[Date Prev][Date Next]
[Chronological]
[Thread]
[Top]
Index problem with 2.0.11
Hello everyone,
I am somewhat new to OpenLDAP and have been working on a
prototype directory for several weeks now. I am trying
to better understand the performance characteristics of
OpenLDAP. The problem is that I have a rather long-
running EQ query that does not appear to be using the
specified indexes.
First, the basics:
SERVER
Pentium 733
256mb RAM
10gb Hd
Red Hat Linux 7.1
Berkeley Db 3.1.17 (from Red Hat RPMs)
OpenLDAP 2.0.11 (compiled from source)
CLIENT
Pentium 450
128mb RAM
7gb Hd
Windows NT Server 4.0, sp 6
DirectoryMark 1.2
The LDIF file (and the directory) were generated by
DirectoryMark 1.2, made by MindCraft. In case you're
not familiar with it, it's a Windows NT based testing
tool for LDAP servers. It generates a namespace that
looks like this:
dc=company,dc=com
ou=Product Development,dc=company,dc=com
ou=Product Testing,dc=company,dc=com
ou=Accounting,dc=company,dc=com
ou=Human Resouces,dc=company,dc=com
ou=Payroll,dc=company,dc=com
cn=Joelly Chang,ou=Product Testing,dc=safeco,dc=com
I generated an initial set of 1000 entries under the 5
organizational units, and started testing. The average
was 51 operations per second, where each operation was a
CN, SN, or seeAlso search. These were loaded using
ldapadd, and then indexed using slapindex (yes, I shut
down slapd while indexing).
I next generated a set of 250000 entities, and used
ldapadd and slapindex.
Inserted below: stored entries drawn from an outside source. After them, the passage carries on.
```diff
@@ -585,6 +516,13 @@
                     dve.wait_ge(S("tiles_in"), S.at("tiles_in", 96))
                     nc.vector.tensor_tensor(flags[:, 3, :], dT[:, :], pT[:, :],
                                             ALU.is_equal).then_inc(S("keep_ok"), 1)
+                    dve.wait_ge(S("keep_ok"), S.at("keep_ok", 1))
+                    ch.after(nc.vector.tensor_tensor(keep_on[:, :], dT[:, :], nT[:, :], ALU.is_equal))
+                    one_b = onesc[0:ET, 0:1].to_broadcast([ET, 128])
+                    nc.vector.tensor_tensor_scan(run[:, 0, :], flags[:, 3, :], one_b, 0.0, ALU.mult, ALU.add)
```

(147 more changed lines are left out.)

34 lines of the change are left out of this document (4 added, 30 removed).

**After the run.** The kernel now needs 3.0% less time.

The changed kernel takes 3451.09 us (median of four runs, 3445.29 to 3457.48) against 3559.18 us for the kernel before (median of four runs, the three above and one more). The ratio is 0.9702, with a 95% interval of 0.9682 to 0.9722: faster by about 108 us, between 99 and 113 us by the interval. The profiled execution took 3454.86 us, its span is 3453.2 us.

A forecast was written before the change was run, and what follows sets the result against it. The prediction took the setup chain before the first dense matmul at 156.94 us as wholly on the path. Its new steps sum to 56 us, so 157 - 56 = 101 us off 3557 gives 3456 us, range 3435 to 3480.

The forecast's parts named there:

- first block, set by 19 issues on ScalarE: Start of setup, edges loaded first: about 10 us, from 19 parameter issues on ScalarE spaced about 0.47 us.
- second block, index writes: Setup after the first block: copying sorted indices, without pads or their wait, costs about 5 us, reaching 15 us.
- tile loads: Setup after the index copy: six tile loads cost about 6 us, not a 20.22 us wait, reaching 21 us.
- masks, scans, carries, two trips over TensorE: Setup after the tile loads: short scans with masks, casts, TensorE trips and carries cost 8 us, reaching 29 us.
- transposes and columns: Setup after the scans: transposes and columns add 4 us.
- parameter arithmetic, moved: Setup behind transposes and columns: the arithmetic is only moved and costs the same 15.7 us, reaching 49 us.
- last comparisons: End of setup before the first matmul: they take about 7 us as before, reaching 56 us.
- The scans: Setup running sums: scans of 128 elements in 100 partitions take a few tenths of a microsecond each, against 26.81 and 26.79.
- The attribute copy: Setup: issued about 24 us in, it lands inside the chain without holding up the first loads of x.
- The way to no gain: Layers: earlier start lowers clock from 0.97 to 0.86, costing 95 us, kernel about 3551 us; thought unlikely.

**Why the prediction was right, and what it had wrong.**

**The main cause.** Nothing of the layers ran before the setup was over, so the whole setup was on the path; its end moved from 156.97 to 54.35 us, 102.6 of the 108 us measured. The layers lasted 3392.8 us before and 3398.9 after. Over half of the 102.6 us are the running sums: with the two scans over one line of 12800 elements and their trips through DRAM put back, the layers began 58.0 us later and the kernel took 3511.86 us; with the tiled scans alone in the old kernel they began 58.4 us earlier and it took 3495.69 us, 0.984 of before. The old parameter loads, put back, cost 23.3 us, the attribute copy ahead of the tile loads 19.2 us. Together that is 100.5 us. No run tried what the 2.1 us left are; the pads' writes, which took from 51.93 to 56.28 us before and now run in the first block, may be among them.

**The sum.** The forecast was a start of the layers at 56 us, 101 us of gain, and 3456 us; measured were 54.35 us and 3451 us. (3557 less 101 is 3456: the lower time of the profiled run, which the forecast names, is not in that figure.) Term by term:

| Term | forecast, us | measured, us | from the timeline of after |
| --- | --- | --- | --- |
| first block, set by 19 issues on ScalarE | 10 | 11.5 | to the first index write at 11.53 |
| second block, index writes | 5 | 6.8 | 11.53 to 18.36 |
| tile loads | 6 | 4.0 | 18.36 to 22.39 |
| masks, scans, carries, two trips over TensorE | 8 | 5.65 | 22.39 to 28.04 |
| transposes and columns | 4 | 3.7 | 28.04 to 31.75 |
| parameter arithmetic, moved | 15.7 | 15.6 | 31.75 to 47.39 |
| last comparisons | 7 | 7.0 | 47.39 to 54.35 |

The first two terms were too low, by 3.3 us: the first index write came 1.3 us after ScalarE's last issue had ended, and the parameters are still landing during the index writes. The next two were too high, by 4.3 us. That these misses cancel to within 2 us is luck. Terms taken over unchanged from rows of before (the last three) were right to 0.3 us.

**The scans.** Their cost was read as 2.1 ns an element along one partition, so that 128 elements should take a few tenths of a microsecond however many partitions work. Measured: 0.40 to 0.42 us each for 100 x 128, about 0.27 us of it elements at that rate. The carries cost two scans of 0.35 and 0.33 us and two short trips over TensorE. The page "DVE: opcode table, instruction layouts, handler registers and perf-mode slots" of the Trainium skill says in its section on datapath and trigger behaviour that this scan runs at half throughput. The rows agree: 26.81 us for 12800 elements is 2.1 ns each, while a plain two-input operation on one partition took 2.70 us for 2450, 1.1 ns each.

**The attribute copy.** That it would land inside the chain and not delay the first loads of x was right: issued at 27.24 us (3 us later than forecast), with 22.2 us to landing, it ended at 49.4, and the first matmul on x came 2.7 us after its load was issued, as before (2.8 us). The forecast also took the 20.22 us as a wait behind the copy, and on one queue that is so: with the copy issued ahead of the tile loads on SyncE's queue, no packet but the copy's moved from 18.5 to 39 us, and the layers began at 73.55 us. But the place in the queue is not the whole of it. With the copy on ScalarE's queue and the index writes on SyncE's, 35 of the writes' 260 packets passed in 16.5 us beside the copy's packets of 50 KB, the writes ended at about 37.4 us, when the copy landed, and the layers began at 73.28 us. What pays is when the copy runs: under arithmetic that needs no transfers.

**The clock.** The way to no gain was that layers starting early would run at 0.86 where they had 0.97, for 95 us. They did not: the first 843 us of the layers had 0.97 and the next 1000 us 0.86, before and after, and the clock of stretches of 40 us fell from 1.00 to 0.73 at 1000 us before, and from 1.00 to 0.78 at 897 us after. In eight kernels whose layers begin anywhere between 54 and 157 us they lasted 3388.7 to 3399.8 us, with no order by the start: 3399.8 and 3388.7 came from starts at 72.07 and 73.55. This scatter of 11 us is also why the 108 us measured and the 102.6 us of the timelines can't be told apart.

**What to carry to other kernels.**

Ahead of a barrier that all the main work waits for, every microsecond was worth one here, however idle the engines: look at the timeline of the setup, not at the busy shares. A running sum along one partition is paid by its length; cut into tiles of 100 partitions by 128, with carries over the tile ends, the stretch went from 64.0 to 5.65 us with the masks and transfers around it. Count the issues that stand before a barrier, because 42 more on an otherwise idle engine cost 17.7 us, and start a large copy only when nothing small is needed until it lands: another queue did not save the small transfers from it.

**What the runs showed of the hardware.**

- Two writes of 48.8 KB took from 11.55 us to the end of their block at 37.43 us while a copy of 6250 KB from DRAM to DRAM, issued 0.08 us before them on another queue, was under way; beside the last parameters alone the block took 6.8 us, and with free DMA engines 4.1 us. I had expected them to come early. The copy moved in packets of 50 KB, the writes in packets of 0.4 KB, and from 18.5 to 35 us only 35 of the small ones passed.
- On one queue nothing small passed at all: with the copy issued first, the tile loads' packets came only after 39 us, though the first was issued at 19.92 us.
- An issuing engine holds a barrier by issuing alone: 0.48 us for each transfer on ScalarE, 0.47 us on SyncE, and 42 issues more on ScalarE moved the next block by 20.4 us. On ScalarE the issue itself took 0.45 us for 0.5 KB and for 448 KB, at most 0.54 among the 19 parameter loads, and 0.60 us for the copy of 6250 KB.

I then started testing. The
average was 0.1 operations per second, with 151 failures
of 151 operations in 10 minutes. This was not
acceptable. Using ldapsearch, I used the test:
Ldapsearch -x -P 3 -s sub "(cn=Joelly Chang)"
This search returned one record (this is a unique
record) after one minute, and continued to the timelimit
of 6 minutes. I wanted to check my slapd.conf, to make
certain that CN was indexed.
SLAPD.CONF
(global)
LDAP_Version_3
loglevel 0
idletimeout 30
sizelimit 100
timeout 3600
defaultsearchbase "dc=company,dc=com"
(LDBM section)
index cn, sn eq,sub
index description eq
index seeAlso eq
dbnolocking
dbnosync
cachesize 1500
dbcachesize 150000
I then turned on loglevel 32, to see what was
happening. Once again, I used the same query.
SLAPD.LOG
Jun 28 11:04:40 ldap slapd[2065]: EQUALITY
Jun 28 11:04:40 ldap slapd[2065]: end get_filter 0
Jun 28 11:04:40 ldap slapd[2065]: ^IAND
Jun 28 11:04:40 ldap slapd[2065]: ^IDN SUBTREE
Jun 28 11:04:40 ldap slapd[2065]: ^IDR
Jun 28 11:04:40 ldap slapd[2065]: ^INEQUALITY
Jun 28 11:04:40 ldap slapd[2065]: ^INEQUALITY
Jun 28 11:04:40 ldap slapd[2065]: => test_filter
Jun 28 11:04:40 ldap slapd[2065]: EQUALITY
Jun 28 11:04:40 ldap slapd[2065]: <= test_filter 5
The last three lines (above) continue on to the end of
the file. Somewhere in the middle I'm sure that it
actually finds the single record. What's interesting
here is that the file is 750,025 lines long. Assuming a
7 line header, and that each found record is 23 printed
lines (when displayed), plus two for the "test filter",
I will assume that the search looked at each individual
record in the directory. This doesn't make me believe
the indexes are working.
So, to try a different index structure I changed
SLAPD.CONF to the following:
index cn eq,sub
index sn eq
index description eq
index seeAlso eq
(These indexes are based on the types of searches
performed by DirectoryMark. I'd change them in a
production system).
I then shut down slapd, ran slapindex, and started up
slapd. Once again, I used the same "(cn=Joelly Chang)",
and checked the log file 6 minutes later. Again, it was
750,025 lines long, with the same byte size.
It appears as though the index on CN is not being used,
and that the system is in fact looking at each record
individually. While it is good to know that slapd can
manually review 250,000 rows in 6 minutes, I would
rather have it handle 250,000 queries in 6 minutes.
I then tested a database with 10,000 records. Using 7
client threads, DirectoryMark reported 817 operations in
10 minutes. The average time was 5148ms, and this meant
an average of 1.4 operations per second. There were no
fails and no timeouts.
With one client search, and logging turned on, the log
file grew to 30,025 lines but returned the data faster.
However, this still would indicate that the CN index is
not being used.
Any help will be greatly appreciated.
Kayne McGladrey